But Phœbe was going cheerily enough. She said her usual good afternoon to the black-clad, white-aproned maid at the front door, did a hop-skip across the patterned bricks of the wide terrace, and went trippingly down the winding steps that led to the gate and the street.
A limousine was waiting there—a long, gleaming, tawny vehicle with brown trimmings. Phœbe recognized the motor. It was Genevieve Finnegan’s, and it called for Genevieve every school afternoon. Phœbe had seen other cars of the same color flashing hither and thither through the town. The Finnegans, it was rumored, had five automobiles in their big garage. And Genevieve had been heard to say, though it was scarcely believable, that of the five cars one was kept solely for the use of the Finnegan servants! Servants! And Uncle John still clinging to a surrey and a horse with no check-rein and a long tail!
As Phœbe sped down the last half-dozen steps to the sidewalk, she did not even raise her eyes to the proud countenance of the smartly liveried Finnegan chauffeur. All day she had been troubled, knowing herself covertly discussed, and slyly ignored. Now, of a sudden, at sight of this huge testimony to many dollars and much power, she felt strangely helpless, alone, poor, and ashamed.
Her unwonted attention to her desk had made her a quarter of an hour late. She knew that Uncle John and Grandma were, even now, keeping an eye on the clock, or peering out of a window to see whether or not she was coming through the driveway gate. She hurried along, eyes straight ahead.
As she walked, her lips moved. Over and over, she was repeating certain things that she had heard the girls say that day—and certain things that she had said in reply. For instance, Olive Hayward had spoken of the graduation exercises, to be held early in June. And when Phœbe had interposed, but very meekly, to inquire what part the younger pupils would take, Olive, who was fully as round, Phœbe decided, as Uncle Bob himself—Olive had said, with a queer glance at the girls grouped with her, “Oh, do you think you’ll still be here?” “I think I will,” Phœbe had answered, and the girls had laughed!
Why?
And then there were other things.

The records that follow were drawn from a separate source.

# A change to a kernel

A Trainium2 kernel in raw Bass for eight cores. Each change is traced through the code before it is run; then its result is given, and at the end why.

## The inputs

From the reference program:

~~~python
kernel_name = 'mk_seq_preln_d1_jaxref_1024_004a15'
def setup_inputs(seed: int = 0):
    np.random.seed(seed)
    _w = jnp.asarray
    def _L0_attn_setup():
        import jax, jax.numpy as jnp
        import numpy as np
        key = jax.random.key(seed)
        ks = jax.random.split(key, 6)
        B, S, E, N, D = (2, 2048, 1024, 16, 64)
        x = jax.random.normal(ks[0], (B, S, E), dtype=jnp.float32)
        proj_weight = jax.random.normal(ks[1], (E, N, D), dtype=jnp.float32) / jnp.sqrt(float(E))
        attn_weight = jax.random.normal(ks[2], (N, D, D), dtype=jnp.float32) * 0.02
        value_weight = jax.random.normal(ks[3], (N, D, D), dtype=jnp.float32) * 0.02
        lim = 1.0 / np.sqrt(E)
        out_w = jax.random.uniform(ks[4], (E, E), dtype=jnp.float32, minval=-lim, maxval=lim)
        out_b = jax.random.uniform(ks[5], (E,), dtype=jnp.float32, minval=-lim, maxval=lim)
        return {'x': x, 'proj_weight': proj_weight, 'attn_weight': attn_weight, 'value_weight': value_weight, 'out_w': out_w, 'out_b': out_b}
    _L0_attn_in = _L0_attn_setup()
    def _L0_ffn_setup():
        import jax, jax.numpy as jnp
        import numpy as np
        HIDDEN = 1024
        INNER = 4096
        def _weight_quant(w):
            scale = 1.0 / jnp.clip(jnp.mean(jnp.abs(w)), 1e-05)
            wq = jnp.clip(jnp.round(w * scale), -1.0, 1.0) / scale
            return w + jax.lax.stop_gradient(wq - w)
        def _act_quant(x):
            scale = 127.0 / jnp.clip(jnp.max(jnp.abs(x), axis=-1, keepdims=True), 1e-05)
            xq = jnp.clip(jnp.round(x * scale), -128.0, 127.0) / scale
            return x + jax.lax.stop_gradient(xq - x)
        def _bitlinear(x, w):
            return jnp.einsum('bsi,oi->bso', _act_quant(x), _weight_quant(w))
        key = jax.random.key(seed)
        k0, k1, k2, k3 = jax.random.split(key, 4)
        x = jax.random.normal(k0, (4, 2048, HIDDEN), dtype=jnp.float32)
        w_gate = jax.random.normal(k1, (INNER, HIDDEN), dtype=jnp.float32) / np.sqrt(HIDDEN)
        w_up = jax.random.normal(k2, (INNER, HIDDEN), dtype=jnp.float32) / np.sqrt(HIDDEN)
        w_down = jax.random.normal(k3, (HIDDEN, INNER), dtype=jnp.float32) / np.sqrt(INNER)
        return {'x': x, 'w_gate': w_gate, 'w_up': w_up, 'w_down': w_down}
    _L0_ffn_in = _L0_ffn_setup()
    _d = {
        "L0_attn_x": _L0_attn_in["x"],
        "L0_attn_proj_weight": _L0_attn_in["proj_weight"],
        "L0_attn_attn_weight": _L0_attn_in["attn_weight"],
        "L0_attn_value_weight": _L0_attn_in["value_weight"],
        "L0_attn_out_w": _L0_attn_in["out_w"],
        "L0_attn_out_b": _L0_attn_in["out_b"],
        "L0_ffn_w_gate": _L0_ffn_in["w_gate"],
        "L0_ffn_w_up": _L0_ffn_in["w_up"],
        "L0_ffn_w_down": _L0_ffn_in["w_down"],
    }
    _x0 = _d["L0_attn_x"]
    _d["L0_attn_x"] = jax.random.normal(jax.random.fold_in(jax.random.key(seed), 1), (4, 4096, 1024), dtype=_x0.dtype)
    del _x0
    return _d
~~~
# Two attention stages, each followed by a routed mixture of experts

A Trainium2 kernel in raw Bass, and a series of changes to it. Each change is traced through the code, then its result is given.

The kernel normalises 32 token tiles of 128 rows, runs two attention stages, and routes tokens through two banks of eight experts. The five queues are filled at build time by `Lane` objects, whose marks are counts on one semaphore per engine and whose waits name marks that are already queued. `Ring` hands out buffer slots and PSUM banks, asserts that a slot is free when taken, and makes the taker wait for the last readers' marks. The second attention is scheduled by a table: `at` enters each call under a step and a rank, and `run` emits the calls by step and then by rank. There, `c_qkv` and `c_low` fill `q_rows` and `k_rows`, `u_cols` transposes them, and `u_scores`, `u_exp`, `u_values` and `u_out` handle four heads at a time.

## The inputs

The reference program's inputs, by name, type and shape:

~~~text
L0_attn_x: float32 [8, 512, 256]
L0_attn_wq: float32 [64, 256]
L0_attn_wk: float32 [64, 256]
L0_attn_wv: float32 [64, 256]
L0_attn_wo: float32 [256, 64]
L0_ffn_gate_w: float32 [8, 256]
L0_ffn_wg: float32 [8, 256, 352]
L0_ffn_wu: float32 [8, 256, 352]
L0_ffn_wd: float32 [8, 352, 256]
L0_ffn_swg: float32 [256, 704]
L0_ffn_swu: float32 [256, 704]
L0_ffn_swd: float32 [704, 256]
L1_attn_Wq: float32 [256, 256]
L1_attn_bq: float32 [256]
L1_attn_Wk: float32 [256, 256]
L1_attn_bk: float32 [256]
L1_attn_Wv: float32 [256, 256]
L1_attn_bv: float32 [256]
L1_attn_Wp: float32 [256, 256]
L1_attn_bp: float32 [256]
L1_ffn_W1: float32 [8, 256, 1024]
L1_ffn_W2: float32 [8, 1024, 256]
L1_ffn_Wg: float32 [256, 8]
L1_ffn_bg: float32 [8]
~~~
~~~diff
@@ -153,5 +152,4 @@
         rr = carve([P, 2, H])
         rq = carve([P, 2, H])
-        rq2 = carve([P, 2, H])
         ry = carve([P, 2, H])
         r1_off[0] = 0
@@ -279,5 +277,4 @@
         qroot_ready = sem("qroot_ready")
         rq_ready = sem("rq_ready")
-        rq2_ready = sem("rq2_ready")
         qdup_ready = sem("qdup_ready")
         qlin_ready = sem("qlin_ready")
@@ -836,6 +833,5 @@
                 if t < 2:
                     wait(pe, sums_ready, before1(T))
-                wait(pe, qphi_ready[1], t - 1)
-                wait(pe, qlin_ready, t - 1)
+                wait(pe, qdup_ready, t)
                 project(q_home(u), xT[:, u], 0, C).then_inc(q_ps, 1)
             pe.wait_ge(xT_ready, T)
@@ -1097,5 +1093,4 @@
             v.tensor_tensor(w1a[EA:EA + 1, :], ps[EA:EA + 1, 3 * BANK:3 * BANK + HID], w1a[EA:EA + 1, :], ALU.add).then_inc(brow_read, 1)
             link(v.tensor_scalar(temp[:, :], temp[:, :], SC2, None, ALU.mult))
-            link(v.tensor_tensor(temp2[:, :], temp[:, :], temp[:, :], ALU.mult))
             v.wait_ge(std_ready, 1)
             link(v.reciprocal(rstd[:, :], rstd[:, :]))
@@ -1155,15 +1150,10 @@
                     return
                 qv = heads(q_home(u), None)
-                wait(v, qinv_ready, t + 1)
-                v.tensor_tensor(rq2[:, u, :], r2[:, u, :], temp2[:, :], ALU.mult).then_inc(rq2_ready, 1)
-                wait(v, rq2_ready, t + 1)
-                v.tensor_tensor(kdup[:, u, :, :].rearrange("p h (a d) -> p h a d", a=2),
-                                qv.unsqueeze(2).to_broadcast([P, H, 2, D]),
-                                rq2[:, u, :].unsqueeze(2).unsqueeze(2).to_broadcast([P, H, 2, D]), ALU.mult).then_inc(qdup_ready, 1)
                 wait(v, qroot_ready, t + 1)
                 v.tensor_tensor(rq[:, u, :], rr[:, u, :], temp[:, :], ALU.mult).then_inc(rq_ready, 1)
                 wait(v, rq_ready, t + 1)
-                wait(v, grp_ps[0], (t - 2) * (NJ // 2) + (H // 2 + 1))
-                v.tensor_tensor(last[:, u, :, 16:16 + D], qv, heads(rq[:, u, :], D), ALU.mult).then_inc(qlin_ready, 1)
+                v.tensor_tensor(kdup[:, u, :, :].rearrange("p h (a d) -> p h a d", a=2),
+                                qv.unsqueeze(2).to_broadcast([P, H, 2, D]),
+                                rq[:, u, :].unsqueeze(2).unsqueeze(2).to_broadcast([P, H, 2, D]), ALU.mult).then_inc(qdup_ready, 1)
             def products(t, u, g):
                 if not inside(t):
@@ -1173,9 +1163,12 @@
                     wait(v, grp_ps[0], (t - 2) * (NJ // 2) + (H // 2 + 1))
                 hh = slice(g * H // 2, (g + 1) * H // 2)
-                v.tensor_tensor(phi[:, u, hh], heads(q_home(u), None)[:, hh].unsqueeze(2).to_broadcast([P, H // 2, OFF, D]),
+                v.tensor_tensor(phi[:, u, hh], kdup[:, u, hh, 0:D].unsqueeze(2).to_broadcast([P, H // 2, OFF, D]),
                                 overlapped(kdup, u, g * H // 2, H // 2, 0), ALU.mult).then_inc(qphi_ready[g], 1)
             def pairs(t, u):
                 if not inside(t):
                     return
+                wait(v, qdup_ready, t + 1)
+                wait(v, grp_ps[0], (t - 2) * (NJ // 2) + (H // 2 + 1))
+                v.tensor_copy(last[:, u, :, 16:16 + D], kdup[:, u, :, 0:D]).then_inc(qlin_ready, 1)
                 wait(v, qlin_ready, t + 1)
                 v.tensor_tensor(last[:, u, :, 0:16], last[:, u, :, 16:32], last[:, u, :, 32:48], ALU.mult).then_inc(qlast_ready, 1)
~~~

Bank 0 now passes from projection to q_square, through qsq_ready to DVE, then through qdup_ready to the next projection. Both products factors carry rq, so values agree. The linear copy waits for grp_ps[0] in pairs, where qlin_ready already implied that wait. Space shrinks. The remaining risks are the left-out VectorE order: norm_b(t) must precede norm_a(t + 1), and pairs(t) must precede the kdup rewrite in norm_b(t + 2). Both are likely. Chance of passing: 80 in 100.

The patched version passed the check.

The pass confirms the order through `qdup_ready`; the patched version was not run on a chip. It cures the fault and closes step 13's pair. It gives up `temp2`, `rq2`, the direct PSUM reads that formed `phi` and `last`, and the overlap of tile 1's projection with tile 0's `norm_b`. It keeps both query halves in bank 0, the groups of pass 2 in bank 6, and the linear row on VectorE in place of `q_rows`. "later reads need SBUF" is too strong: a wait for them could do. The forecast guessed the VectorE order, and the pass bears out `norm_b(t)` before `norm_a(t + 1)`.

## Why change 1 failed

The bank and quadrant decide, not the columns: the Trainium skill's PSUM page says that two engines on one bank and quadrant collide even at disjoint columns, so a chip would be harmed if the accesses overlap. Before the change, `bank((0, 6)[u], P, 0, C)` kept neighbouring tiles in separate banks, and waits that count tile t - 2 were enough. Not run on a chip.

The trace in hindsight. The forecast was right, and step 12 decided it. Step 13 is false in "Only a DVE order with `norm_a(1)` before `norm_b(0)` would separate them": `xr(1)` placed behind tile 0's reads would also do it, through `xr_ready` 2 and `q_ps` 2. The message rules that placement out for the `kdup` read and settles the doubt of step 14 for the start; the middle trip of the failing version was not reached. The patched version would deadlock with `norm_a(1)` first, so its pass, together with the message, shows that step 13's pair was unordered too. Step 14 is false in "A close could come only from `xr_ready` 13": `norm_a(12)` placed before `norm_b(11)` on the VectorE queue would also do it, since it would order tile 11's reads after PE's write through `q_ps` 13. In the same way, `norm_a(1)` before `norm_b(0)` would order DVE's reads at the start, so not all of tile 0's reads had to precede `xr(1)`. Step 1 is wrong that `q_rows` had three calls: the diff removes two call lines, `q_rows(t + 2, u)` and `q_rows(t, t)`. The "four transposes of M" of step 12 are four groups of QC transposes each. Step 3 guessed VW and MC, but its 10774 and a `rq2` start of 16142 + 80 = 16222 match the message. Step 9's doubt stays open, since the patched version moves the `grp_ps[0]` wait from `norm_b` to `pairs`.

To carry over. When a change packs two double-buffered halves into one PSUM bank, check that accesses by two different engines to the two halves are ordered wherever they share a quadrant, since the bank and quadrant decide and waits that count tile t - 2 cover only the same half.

Phœbe revolved around the end of the home gate, closed it even as she started up the walk, bumped in surprise against the new screen door put up that day against winged intruders, sped along the hall, taking off the serge coat as she went, and entered the living-room, breathless, casting aside her hat with one hand and her coat with the other. She seized the squat stool upon which Uncle Bob, when reading, liked to rest his feet, carried it to a high, old mirror that had, in its time, reflected Grandma in her bridal gown, and stood upon it.
“Well, young lady?” It was Uncle Bob, from the far corner where was the telephone.
Phœbe was turning herself before the mirror—now this way, now that. “Excuse me, please,” she begged; “just a minute—something—I must see—right away—very important—before I change.”
“I should say!” agreed her uncle, watching her curiously. “What seems to be the matter?”